3日目、6時に朝食、宿からおにぎり接待を受け、6時半出発し外に出ると、大雨なので宿に戻り完全雨支度をし、再出発しました。最初は順調に歩きましたが、雨が強くなるばかりで傘は使えず、柳水庵(標高500m)に10時着、予定より45分遅れです。浄蓮庵までは2km(標高750m)ですが、、急な登りで足場は大きい石の間を滝のように水が流れていました。途中、妻のストック先が外れ、何処かで落としたようで来た道を戻り探してきて大変でした。途中、宿で一緒だった奈良の伯父さんと合流し一緒に歩き、大きな弘法大師像に11時に着きました。雨の中、弘法大使像の後ろにある廃屋の軒先で雨を凌ぎ、立ったまま宿の接待おにぎりを食べました。一度下り標高750mまで登り、400m下り左右内集落の近くで、韓国からの逆打ちの若い遍路さんと会い挨拶したが、話が通じませんでした。  

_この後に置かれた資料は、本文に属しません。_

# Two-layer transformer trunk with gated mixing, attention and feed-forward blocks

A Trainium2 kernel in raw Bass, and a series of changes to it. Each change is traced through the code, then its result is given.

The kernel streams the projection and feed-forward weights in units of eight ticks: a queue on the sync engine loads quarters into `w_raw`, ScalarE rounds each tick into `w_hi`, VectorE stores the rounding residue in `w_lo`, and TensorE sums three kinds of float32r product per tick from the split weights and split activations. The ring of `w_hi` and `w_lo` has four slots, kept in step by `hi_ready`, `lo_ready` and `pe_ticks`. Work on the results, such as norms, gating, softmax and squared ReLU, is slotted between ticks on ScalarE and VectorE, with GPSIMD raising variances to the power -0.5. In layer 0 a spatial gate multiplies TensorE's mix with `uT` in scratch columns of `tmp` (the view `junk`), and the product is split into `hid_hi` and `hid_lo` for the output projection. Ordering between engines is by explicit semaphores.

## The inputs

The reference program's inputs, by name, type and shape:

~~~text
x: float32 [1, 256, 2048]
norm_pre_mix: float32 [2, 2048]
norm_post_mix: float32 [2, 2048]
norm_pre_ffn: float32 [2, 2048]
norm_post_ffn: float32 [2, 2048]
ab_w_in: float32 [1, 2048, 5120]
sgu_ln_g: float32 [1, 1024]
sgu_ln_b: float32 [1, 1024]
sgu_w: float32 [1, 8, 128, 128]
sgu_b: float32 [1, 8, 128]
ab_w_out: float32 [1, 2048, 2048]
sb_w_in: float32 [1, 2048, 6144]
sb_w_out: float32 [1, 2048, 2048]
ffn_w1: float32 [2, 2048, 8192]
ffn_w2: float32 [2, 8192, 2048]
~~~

  最後の登りは、雨にずぶ濡れになり、泥道と石道が雨で滑りやすく必死で登りました。頼りは石に距離を刻んだ卒塔婆(ソトバ)という町石ですが、町(109m)の距離が分からないが、もうすぐ着くと声を掛け合いながら頑張り、最後は標高700mまでの登り、13時に焼山寺に着きました。結局、1050m登った事になります。山道には、白い小さい蟹がたくさん足元におり、神の使いと思い踏まないよう注意して登りました。遍路道から、駐車場に着くと、多くのバス遍路さんから我々のずぶ濡れ姿を異様な目で見ていました。宿をでて6時間半ひたすら歩き登り、遍路の第一難関を達成した満足感に浸りましたが、雨で頂上からの景色は何も見えず残念でした。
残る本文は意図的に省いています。